Freezing Eggs as Part of Employee Benefits: Some Women See Darker Message (The Upshot)
For women whose circumstances have made it unrealistic to have a baby and who are considering egg freezing, the new benefit is likely to be a highly welcome surprise — even if in some sense it may seem a logical extension of employee-sponsored health plans that already cover pregnancy, childbirth and some infertility treatments. Yet workplaces could be seen as paying women to put off childbearing. Women who choose to have babies earlier could be stigmatized as uncommitted to their careers. Just as tech company benefits like free food and dry cleaning serve to keep employees at the office longer, so could egg freezing, by delaying maternity leave and child-care responsibilities.
Apple Steals Its Own iPad Thunder With Photo Before Event (Bloomberg)

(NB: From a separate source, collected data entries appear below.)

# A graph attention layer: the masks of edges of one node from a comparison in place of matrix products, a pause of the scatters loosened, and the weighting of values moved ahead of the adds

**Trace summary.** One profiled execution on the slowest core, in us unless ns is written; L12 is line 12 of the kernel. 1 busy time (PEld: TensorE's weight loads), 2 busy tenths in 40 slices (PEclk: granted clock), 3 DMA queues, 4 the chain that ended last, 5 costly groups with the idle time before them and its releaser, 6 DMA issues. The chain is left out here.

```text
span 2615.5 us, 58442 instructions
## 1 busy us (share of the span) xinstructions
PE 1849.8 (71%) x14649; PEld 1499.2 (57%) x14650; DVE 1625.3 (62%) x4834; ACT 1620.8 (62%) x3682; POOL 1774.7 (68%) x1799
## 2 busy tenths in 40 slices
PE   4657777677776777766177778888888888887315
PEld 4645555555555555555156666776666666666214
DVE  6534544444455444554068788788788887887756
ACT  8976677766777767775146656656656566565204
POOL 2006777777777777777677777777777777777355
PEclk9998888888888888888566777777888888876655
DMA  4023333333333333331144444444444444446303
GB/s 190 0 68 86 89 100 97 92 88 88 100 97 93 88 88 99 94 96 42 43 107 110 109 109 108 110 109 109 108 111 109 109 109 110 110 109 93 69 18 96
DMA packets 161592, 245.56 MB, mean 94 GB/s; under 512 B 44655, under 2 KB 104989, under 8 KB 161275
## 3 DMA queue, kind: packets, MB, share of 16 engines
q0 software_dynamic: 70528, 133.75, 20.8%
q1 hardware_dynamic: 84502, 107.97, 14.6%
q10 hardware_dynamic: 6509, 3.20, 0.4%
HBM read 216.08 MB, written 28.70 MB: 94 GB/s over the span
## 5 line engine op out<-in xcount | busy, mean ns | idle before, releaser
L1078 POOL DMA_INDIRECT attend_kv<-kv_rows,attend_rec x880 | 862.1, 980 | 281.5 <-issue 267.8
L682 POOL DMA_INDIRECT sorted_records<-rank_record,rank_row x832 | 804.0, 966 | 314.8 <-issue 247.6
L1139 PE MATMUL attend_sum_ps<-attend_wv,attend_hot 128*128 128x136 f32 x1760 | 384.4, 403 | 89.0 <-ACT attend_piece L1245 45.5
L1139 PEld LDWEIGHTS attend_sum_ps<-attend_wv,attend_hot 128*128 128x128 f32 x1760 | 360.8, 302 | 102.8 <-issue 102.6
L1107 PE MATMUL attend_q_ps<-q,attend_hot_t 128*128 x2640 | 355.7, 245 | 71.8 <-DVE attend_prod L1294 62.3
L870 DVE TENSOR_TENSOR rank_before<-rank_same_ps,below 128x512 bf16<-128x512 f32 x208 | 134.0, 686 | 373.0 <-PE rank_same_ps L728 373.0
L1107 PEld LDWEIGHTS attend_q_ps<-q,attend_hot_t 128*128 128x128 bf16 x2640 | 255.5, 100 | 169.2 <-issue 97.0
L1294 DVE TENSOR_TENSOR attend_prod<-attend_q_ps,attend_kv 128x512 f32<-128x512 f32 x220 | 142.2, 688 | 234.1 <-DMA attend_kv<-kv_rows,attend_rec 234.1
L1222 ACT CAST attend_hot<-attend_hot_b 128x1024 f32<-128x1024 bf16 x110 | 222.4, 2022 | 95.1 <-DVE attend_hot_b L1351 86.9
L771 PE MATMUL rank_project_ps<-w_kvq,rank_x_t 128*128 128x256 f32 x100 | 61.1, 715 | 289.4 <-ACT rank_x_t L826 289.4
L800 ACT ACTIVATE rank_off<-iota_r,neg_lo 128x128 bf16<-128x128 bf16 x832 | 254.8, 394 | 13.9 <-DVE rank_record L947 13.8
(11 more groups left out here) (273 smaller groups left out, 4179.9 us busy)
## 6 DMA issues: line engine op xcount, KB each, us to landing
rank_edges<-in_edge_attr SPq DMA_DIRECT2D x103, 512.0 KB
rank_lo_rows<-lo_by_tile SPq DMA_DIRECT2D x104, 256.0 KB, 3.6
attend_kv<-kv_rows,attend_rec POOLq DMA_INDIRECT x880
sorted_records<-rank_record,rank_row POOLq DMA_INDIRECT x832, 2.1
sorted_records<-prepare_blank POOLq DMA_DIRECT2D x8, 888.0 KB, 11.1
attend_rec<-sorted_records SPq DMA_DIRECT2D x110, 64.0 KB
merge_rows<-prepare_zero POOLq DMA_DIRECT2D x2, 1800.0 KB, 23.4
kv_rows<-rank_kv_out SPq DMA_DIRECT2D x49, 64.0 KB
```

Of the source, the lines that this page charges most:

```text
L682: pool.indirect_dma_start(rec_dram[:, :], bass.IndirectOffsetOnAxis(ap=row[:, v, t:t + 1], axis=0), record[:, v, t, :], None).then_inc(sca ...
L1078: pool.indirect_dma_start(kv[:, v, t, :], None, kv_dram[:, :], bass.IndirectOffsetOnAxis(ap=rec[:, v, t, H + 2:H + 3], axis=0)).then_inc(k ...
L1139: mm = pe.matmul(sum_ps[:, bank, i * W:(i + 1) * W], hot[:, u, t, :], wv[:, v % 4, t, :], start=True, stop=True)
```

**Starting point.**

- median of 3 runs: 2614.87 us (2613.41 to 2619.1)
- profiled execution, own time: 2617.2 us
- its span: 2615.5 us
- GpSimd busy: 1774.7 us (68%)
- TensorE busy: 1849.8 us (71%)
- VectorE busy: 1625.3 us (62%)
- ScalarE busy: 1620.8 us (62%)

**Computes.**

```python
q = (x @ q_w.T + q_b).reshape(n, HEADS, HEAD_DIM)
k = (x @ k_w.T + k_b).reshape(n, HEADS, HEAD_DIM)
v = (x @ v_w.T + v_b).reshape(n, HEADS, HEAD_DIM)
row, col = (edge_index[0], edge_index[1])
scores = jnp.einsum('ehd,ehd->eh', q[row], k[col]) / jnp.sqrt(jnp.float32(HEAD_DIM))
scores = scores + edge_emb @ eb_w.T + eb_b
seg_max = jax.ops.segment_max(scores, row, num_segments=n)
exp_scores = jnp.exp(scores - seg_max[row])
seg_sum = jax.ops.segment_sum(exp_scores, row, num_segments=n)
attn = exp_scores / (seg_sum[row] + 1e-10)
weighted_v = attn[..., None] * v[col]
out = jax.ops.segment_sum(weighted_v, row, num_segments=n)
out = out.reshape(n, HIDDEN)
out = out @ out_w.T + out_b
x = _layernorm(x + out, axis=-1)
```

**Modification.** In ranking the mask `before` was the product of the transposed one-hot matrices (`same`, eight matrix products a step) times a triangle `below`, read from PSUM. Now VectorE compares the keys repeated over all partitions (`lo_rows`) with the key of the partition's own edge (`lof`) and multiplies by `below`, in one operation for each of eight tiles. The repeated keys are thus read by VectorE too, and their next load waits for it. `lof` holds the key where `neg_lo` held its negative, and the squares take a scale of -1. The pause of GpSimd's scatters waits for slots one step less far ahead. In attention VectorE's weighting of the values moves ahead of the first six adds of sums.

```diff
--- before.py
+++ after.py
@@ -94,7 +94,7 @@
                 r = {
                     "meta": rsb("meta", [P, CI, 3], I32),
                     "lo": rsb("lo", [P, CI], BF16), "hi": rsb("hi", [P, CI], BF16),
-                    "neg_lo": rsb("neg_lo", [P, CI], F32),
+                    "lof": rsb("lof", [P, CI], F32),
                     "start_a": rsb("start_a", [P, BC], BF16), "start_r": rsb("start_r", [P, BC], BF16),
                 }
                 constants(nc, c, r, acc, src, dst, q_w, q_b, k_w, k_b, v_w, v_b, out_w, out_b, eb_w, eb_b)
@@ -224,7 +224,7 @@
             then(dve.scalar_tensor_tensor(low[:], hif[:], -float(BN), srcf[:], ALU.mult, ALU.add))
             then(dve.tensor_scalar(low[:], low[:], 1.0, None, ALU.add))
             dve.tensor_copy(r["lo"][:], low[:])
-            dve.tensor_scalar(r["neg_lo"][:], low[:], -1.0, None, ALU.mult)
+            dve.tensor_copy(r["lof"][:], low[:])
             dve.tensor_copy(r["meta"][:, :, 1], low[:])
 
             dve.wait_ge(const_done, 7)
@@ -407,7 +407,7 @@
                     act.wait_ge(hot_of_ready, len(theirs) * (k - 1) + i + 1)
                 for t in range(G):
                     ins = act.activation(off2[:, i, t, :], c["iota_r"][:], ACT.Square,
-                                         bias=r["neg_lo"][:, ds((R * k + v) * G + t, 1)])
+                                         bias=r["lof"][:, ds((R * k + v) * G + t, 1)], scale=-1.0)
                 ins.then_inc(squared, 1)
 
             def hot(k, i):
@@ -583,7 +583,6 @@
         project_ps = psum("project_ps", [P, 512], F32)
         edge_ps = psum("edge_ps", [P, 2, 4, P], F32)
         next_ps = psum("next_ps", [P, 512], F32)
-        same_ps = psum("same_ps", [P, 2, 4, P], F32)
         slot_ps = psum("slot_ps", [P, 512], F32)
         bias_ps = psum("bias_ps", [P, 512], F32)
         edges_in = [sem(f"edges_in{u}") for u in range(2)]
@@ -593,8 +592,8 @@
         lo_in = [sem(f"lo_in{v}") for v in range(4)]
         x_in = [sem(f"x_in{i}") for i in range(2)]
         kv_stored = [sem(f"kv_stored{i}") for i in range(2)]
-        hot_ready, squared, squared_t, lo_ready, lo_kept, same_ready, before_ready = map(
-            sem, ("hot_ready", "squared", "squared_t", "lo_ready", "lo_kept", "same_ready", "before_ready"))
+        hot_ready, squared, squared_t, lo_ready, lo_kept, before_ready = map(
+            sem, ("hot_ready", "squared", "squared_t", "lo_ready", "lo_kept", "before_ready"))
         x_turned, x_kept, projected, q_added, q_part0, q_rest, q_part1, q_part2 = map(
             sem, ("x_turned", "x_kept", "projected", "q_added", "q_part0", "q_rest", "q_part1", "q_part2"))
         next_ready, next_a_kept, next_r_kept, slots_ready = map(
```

Apple, known for its strict secrecy ahead of product announcements, posted images and some details about its newest iPad tablets on its iTunes website briefly Wednesday, quickly grabbing the attention of company enthusiasts on the Internet before the information was removed. The company is holding an event today at its headquarters in Cupertino, California, where it is set to introduce a new version of its 9.7-inch (24.6-centimeter) iPad and the smaller iPad mini, a person familiar with the plan has said. Chief Executive Officer Tim Cook is aiming to reinvigorate the iPad line after sales of the tablets, Apple’s second-biggest product by revenue, have declined for two straight quarters. “Usually there is always a Vietnamese blogger or a Taiwanese blogger who will find a blueprint of the device days before it launches, but for Apple to make a mistake” is rare, Jean Philippe Bouchard, an analyst at IDC, said in a telephone interview.
Man attacked by bear, shot by friend and survives (UPI)
A 56-year-old Canadian man is in stable condition after being mauled by a grizzly bear before being shot by his friend who was trying to save him Sunday. Wilf Lloyd and his friend were hunting in Fernie, B.C., when they came across the bear. David Karn, of the Canadian Ministry of Environment, told NBC News Lloyd would not have survived the attack if his hunting partner had not shot and killed the bead. "The bear is a grizzly bear boar and it is believed at this time to be the only bear involved," he added.